Ikan yang sedang ‘bekerja’ keras itu ialah Osteochilus vittatus. Nama lokalnya melem. Ikan berukuran kecil yang sungguh nikmat tiada tara jika digoreng kering. Ikan yang turut disebut dalam naskah Ramayana Jawa Kuno.
Saya menikmatinya pertama kali di Purwokerto, Agustus lalu. Tuan rumah tempat kami transit memanjakan lidah dengan sajian istimewa itu. “Melem masih kerabat ikan mas,” begitu terang tuan rumah kami.

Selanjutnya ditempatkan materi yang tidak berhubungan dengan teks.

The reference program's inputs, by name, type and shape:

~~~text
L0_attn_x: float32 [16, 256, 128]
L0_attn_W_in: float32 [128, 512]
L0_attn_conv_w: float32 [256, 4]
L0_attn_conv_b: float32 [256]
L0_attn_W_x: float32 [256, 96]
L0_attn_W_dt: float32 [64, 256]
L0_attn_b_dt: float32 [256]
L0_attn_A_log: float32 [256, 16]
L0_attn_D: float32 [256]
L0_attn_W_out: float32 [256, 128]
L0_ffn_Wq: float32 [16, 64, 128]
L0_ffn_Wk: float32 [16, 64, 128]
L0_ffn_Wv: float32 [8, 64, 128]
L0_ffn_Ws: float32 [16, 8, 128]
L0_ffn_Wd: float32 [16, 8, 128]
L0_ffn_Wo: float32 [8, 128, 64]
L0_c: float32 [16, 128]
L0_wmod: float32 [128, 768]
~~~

Tak menyangka di terik siang ini saya bisa menyaksikan dia ‘ngantor’ dengan bahagia.
Pertunjukan si melem yang sedang makan siang itu bagi saya merupakan puncak acara susur sungai dan observasi ikan lokal yang digagas Dhanny Sanjaya. Dhanny merupakan seniman residensi Cemeti - Institut untuk Seni dan Masyarakat yang banyak mengangkat isu manusia, ikan, dan laut. Sabtu [19/10] ini saya beruntung jadi peserta trip berkat undangan workshop dari Cemeti.

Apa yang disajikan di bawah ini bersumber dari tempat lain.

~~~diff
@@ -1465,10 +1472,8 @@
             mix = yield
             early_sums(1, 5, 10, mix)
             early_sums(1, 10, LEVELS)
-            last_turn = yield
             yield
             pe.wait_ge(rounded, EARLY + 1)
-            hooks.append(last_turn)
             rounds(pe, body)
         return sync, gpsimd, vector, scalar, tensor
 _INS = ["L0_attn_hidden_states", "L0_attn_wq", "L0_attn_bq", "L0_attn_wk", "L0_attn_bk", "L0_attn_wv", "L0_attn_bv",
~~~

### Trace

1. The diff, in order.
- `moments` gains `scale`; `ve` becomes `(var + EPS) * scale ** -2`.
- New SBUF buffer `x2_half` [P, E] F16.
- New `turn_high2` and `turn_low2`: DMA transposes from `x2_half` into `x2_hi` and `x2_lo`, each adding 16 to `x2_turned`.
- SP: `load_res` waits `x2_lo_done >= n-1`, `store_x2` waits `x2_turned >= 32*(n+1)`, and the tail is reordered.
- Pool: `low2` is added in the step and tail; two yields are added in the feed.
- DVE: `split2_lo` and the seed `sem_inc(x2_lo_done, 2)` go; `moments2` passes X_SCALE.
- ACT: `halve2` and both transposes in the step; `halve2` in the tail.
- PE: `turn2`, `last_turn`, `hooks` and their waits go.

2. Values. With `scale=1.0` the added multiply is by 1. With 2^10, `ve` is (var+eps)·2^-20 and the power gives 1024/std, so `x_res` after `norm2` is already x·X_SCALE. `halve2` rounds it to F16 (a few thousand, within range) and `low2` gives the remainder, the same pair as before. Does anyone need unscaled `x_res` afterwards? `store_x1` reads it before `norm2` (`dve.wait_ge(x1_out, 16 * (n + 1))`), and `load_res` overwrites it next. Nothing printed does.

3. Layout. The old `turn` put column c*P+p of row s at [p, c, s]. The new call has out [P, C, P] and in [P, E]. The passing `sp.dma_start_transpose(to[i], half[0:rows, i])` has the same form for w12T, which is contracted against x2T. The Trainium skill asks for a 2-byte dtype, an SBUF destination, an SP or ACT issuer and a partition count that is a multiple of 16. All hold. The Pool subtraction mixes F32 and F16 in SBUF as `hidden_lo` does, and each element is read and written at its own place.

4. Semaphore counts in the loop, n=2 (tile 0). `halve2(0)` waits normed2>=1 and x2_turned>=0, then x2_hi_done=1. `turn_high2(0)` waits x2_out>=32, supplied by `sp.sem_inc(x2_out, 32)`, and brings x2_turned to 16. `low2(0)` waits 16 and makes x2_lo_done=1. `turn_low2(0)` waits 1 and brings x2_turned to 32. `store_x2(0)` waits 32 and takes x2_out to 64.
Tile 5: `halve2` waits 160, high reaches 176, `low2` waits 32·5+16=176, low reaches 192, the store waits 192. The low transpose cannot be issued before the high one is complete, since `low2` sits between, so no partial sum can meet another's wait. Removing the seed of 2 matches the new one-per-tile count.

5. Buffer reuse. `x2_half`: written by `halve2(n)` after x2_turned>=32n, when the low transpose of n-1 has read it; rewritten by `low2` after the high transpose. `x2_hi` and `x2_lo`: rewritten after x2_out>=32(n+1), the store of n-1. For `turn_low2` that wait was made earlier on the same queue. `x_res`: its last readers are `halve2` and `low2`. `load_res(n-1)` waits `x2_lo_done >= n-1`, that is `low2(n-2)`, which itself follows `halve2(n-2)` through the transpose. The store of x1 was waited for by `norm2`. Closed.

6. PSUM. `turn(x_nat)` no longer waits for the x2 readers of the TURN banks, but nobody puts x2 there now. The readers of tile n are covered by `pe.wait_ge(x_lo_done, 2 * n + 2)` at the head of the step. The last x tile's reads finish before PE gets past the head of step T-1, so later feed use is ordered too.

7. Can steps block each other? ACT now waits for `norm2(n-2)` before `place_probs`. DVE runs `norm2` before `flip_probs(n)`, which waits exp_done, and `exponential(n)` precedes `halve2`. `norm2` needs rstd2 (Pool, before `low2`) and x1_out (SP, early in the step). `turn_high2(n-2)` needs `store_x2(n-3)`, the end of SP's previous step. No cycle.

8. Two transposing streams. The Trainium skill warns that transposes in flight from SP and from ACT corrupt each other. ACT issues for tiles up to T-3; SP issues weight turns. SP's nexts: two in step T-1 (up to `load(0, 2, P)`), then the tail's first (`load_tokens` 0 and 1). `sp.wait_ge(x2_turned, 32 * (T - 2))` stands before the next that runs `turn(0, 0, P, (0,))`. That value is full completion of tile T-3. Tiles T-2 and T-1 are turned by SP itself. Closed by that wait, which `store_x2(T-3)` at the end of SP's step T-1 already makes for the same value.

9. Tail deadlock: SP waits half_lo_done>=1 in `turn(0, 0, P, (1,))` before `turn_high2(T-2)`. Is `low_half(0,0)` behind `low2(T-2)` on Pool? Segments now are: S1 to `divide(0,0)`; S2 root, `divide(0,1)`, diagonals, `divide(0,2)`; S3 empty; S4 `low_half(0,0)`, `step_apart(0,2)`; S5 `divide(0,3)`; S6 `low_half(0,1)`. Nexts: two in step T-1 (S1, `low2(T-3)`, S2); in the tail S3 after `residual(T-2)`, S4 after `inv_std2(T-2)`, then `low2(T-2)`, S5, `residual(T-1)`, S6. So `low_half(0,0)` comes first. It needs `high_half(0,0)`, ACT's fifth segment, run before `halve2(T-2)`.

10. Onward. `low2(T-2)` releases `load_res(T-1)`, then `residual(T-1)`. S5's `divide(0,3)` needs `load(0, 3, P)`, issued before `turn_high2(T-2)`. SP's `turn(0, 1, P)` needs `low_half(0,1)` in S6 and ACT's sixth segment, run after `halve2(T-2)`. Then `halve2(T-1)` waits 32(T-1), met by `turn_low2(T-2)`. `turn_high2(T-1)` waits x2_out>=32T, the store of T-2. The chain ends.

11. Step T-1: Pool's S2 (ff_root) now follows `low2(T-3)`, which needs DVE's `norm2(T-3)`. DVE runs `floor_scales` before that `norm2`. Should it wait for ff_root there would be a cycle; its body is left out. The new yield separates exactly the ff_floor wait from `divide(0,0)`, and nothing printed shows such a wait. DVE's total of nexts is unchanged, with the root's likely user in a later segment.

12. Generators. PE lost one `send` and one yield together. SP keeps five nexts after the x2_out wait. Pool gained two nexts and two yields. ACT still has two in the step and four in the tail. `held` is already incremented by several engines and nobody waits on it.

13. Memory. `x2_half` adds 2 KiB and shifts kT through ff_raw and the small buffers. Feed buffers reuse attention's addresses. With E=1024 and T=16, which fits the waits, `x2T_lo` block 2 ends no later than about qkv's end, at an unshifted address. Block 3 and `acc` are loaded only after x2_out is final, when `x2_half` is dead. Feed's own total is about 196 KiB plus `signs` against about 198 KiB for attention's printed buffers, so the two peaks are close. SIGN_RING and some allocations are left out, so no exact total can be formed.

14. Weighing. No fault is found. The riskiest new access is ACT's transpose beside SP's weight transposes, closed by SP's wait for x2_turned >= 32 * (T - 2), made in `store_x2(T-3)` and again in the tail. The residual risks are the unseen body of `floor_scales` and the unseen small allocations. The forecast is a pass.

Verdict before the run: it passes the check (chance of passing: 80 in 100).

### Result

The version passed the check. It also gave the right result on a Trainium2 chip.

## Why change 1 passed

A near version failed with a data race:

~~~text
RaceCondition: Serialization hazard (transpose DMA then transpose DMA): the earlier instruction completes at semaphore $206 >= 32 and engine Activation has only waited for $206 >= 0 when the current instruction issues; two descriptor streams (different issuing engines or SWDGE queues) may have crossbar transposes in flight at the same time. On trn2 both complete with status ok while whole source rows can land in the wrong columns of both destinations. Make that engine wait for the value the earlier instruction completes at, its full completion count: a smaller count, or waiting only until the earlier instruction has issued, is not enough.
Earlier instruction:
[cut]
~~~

Kini warga harus putar otak agar tetap bisa hidup dari Kali Oyo. Saat jembatan masih ada, banyak orang berkunjung untuk mengabadikan momen. Kuningnya jembatan dengan latar sungai diapit perbukitan serta langit biru sanggup menyihir orang berbondong-bondong datang ke sini. Warga pun membuka warung. Juga menyediakan toilet dan tempat parkir. Sekarang pemandangannya sungguh berbeda. Akan saya ceritakan kemudian.
Mas Susilo Irwanjasmoro dari Wild Water Indonesia menjadi interpreter dalam acara susur sungai ini. Alih-alih melewati jalan kampung, Mas Irwan langsung mengajak kami menyusuri pinggiran sungai begitu kami tiba di lokasi.

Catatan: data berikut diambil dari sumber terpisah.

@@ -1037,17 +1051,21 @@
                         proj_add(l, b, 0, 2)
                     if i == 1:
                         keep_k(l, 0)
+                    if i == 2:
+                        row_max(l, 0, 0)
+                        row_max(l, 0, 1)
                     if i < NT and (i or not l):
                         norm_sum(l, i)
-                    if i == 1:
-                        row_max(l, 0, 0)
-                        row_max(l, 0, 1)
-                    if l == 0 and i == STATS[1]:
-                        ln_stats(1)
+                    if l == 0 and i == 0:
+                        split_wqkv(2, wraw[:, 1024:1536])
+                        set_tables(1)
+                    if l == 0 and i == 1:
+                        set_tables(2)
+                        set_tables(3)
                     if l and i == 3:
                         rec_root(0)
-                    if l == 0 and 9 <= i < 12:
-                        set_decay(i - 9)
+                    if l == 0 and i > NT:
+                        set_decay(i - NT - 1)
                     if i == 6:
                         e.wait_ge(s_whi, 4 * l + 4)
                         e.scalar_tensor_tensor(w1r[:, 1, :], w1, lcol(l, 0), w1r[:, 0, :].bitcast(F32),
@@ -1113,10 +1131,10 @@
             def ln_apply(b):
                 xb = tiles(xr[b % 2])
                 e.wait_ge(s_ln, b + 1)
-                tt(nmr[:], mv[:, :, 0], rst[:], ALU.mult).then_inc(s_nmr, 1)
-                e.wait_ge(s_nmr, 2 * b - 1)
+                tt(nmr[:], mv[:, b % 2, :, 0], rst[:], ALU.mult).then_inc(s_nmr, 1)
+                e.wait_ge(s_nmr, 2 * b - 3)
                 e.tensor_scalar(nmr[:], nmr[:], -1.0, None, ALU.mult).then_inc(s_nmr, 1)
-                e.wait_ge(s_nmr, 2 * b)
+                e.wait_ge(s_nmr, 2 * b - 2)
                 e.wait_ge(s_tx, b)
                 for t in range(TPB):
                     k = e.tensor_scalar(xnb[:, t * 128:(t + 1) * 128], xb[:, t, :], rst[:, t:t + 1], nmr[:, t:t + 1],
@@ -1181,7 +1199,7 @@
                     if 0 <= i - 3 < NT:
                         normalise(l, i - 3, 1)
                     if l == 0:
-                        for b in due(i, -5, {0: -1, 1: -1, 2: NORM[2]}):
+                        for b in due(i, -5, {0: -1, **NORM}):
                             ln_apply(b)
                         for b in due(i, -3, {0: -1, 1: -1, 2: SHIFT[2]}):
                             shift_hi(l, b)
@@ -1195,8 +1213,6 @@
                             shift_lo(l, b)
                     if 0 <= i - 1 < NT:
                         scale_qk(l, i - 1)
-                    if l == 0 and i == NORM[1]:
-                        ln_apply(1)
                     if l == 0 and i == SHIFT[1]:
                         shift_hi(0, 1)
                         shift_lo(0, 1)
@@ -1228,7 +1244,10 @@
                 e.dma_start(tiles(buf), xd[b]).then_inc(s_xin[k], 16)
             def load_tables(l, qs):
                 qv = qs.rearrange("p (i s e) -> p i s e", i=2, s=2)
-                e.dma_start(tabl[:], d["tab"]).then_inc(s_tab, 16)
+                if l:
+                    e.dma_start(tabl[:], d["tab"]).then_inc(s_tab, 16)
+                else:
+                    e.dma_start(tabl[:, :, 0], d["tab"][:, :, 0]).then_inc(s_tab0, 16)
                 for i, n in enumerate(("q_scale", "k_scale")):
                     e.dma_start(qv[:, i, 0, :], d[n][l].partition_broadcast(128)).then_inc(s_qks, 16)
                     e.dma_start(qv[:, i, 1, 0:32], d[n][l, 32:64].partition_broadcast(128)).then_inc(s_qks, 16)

Langkah kami dimulai dengan tugas dari Mas Irwan. Beliau meminta kami mengamati keong beserta telur merah jambunya. Jika bertemu maka kami harus mengambilnya. Keong itu mengantarkan ingatan saya pada sawah di Sumba Timur. Ternyata keong dan telurnya itu semacam penyakit bagi sungai. Sama halnya dengan cerita Antonia Djarawula, mantan pemandu Mai la Humba, saat kami melakukan ]uji coba wisata minat khusus pewarna alam di Lambanapu, Sumba Timur. Menurutnya, keong dan telur merahnya merupakan hama bagi sawah.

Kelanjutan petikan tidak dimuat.